Map the user's question to the smallest tool above. Don't call `get_blast_radius` when `get_dependents` answers the question. Don't call `get_temporal_diff` when the user asked "what changed in the last hour" (use `get_recent_changes`).

### 3. Make the call

Either via the CLI (`annie mcp call <tool> --arg ...`) or via the MCP transport configured in the agent harness. See [`reference.md`](./reference.md) for both forms.

### 4. Read the result, then narrow

The first call is almost always a starting point, not the answer. Expect to follow up:

- `get_resource_graph` → `get_dependents` on a specific node.
- `get_recent_changes` → `get_blast_radius` on a suspicious change.
- `get_temporal_diff` → `get_recent_changes` to find *who* made each change.

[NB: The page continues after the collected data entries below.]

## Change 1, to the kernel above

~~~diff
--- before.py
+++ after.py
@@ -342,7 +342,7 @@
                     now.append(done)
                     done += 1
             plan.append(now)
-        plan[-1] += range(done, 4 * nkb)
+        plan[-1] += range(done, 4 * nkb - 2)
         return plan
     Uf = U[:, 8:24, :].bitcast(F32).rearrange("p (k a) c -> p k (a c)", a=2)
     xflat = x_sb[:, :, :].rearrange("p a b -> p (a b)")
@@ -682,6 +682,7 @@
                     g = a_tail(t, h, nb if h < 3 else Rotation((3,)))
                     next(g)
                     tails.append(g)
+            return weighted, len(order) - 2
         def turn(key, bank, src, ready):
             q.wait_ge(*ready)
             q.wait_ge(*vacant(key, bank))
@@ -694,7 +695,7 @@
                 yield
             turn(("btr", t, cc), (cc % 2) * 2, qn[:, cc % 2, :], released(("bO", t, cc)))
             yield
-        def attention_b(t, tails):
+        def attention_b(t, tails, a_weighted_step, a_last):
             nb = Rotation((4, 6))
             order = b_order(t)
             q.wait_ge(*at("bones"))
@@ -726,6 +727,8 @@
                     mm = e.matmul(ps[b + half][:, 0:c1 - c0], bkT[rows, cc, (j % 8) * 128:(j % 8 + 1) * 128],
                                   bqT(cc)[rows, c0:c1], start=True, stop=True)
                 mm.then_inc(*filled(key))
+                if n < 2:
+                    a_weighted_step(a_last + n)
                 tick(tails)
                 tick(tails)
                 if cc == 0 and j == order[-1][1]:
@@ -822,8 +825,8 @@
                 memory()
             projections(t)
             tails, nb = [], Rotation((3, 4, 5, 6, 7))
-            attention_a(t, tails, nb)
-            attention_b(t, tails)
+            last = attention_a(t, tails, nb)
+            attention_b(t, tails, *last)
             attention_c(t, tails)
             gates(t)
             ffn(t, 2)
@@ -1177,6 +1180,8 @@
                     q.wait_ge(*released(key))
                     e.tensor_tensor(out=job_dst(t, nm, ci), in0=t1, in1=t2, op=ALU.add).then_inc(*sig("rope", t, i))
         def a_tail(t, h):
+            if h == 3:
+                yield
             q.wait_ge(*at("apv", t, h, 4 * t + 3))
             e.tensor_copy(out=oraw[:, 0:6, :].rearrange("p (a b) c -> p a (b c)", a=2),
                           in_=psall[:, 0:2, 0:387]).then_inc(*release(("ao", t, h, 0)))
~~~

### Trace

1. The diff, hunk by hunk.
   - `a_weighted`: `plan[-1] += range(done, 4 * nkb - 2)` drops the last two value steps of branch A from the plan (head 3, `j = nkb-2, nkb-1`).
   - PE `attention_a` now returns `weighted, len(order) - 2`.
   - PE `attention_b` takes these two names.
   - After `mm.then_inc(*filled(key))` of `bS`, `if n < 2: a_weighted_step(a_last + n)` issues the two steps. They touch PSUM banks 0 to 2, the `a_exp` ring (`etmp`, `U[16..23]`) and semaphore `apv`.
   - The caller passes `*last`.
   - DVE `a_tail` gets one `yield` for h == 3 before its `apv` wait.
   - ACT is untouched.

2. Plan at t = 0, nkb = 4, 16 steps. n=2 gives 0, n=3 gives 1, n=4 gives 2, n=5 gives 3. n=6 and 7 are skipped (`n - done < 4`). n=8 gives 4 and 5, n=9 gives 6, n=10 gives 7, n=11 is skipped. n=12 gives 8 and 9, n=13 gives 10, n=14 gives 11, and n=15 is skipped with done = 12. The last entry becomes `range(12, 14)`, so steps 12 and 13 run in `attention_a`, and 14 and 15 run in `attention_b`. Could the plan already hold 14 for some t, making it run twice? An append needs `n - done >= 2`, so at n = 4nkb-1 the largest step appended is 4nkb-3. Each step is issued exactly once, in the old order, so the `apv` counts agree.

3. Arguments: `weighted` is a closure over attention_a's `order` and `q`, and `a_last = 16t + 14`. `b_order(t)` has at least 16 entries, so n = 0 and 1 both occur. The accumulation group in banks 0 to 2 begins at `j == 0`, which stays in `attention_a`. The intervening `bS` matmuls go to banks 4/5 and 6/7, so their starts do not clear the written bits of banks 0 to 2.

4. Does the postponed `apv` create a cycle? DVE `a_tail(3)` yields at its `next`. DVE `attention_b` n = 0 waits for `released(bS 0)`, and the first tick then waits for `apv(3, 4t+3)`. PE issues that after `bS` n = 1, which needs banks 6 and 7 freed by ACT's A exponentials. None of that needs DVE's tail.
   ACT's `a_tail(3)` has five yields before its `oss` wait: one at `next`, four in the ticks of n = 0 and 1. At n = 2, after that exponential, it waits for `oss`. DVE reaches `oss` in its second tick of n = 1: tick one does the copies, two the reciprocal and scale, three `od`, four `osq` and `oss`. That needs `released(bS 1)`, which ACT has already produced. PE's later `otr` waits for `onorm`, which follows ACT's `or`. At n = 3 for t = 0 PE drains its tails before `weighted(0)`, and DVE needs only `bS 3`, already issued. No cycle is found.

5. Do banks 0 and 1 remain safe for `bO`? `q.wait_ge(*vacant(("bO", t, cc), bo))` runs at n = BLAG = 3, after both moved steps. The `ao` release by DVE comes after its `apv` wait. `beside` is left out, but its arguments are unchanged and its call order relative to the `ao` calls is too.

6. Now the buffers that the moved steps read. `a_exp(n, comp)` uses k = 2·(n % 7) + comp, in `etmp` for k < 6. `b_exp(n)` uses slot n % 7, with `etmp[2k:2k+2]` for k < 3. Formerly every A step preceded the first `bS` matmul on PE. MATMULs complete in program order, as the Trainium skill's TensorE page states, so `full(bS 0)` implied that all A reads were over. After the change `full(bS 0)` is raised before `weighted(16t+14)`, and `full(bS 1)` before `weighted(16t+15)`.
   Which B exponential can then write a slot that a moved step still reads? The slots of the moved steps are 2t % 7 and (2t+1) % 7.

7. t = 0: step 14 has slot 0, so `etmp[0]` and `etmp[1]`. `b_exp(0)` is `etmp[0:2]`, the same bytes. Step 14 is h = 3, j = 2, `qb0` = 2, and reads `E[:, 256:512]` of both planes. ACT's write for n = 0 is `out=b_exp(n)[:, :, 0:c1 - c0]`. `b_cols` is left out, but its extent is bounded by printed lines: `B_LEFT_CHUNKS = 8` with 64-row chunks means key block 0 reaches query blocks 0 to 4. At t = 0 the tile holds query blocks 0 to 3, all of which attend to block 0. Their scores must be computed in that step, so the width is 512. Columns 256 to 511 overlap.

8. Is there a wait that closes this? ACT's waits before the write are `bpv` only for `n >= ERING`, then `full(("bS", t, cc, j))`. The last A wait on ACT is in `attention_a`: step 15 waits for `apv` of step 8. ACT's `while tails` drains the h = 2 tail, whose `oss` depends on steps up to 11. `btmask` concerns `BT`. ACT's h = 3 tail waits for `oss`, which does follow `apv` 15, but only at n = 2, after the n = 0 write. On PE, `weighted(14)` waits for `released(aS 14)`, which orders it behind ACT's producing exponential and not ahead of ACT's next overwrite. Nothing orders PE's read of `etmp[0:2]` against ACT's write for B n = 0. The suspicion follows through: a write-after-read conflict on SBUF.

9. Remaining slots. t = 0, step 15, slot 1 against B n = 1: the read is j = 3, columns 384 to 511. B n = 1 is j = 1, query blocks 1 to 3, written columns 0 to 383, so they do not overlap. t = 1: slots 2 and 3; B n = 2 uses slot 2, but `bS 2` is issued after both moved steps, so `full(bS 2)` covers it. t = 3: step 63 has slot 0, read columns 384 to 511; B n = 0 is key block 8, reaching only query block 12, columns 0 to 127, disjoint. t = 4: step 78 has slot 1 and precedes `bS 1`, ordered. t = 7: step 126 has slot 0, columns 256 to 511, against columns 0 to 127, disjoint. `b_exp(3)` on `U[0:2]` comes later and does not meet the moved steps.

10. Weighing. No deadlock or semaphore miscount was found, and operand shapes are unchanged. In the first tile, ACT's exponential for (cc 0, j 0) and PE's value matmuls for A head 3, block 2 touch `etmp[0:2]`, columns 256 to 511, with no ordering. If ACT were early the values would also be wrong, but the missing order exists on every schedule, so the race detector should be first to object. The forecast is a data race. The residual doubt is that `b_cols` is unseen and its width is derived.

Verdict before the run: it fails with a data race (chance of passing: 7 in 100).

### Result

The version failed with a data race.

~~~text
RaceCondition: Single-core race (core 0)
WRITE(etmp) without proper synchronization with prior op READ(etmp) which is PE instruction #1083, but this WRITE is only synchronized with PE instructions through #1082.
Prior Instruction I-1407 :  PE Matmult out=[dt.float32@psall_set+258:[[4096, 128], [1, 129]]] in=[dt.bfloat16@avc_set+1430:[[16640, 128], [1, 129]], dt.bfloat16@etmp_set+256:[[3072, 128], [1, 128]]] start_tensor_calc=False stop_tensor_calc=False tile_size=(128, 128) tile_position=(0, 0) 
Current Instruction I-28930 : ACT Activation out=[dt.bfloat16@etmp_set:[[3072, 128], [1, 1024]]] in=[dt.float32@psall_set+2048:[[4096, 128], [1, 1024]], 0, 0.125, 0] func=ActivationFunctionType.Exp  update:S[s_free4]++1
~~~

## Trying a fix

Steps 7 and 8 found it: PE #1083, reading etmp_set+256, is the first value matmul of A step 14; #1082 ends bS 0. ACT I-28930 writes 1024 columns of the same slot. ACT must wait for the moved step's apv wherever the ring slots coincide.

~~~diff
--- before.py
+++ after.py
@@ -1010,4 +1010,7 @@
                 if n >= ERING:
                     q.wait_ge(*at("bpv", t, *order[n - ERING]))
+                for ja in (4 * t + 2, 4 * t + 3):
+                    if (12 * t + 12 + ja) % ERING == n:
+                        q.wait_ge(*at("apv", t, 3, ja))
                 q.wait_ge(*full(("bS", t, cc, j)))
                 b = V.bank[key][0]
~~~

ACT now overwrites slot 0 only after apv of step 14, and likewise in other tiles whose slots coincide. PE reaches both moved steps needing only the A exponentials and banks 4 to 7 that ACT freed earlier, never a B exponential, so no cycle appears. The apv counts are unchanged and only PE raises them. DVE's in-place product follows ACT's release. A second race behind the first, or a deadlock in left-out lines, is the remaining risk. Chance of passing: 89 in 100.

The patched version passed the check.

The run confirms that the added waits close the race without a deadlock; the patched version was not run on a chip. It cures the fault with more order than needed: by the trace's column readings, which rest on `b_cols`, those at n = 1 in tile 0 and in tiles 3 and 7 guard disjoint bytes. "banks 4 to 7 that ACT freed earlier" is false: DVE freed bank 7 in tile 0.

### 5. Cite resources by their stable ID

When reporting findings to the user, quote the resource's stable ID (the one Annie returns), not just its friendly name. Two resources can share a friendly name across environments.

### 6. Stop at read-only

This skill never mutates infra. The 5 tools listed are read-only by design. If the user asks the agent to *apply* a change, hand back to a Terraform / change-management workflow. Do not invent write tools.

## Worked examples

See [`examples.md`](./examples.md) for two end-to-end flows:

1. **Investigate the impact of a recent deploy** (`get_recent_changes` → `get_blast_radius`).
2. **Diff infra state between two points in time** (`get_temporal_diff` → `get_recent_changes`).

## Failure modes

This skill is wrong, or should escalate to a human, in the following cases.

### Annie CLI not installed

`annie` not on PATH. Run the install snippet from [`reference.md`](./reference.md) and re-check. If install fails, the user is offline or behind a proxy: ask them to install manually and resume.

### Auth not configured

`annie auth status` returns "not authenticated". The user has not set up an API key (or the key has expired). Do NOT prompt the user for their API key in chat. Tell them to run `annie auth login` (or set `ANYSHIFT_API_KEY` per their org's secret-management policy) and resume.

### MCP endpoint unreachable

`annie mcp ping` fails. Either the MCP server is down, the network is blocked, or the endpoint URL is wrong. Surface the raw error and stop. Do not fall back to scraping the cloud console.

### User lacks permission for a resource

A tool call returns "forbidden" or "not visible to your account". The user's API key is scoped tighter than the resource. Report which resource was forbidden, name the permission level needed (read on `<resource-type>` in `<env>`), and stop. Don't retry against other resources hoping for a hit.

### Graph is stale

`get_resource_graph` returns a `last_synced_at` older than the user-relevant window (e.g. user is asking about a deploy from 10 minutes ago, graph is 6 hours stale). Surface the staleness, then try `get_recent_changes` for the missing window. If the change isn't there either, the answer is "Annie hasn't seen this yet, check the source of truth directly" (Terraform plan, cloud console).

### Conflicting answers across tools

`get_dependents` says X depends on Y, but `get_blast_radius` doesn't list Y when X is changed. This usually means the dependency is structural (CloudFormation parent / child) but not impact-bearing (no user traffic flows through it). Note both, do not silently pick one.

### Tool the agent expected isn't there

Anthropic / Claude tooling sometimes lists tools the MCP server doesn't expose (e.g. a write-capable tool from an older version). If the listed tool is not in the 5 above, do not call it. Tell the user the surface is limited to read-only and continue.

## Anti-patterns

- **Calling `get_resource_graph` with no filter on a large estate.** Returns thousands of nodes. Always filter by name, type, or env.
- **Using `get_temporal_diff` for "what changed in the last 5 minutes".** Use `get_recent_changes`; it's cheaper and ordered by event time.
- **Treating "no dependents" as "safe to delete".** Annie sees what it sees. A resource might be referenced from outside the graph (e.g. a hand-rolled script, a customer-facing URL). Escalate before deletion.
- **Reciting tool output verbatim.** Synthesize. The user wants the answer, not the JSON.

## Reference

For install, auth, MCP transport configuration, and exact CLI flags, see [`reference.md`](./reference.md).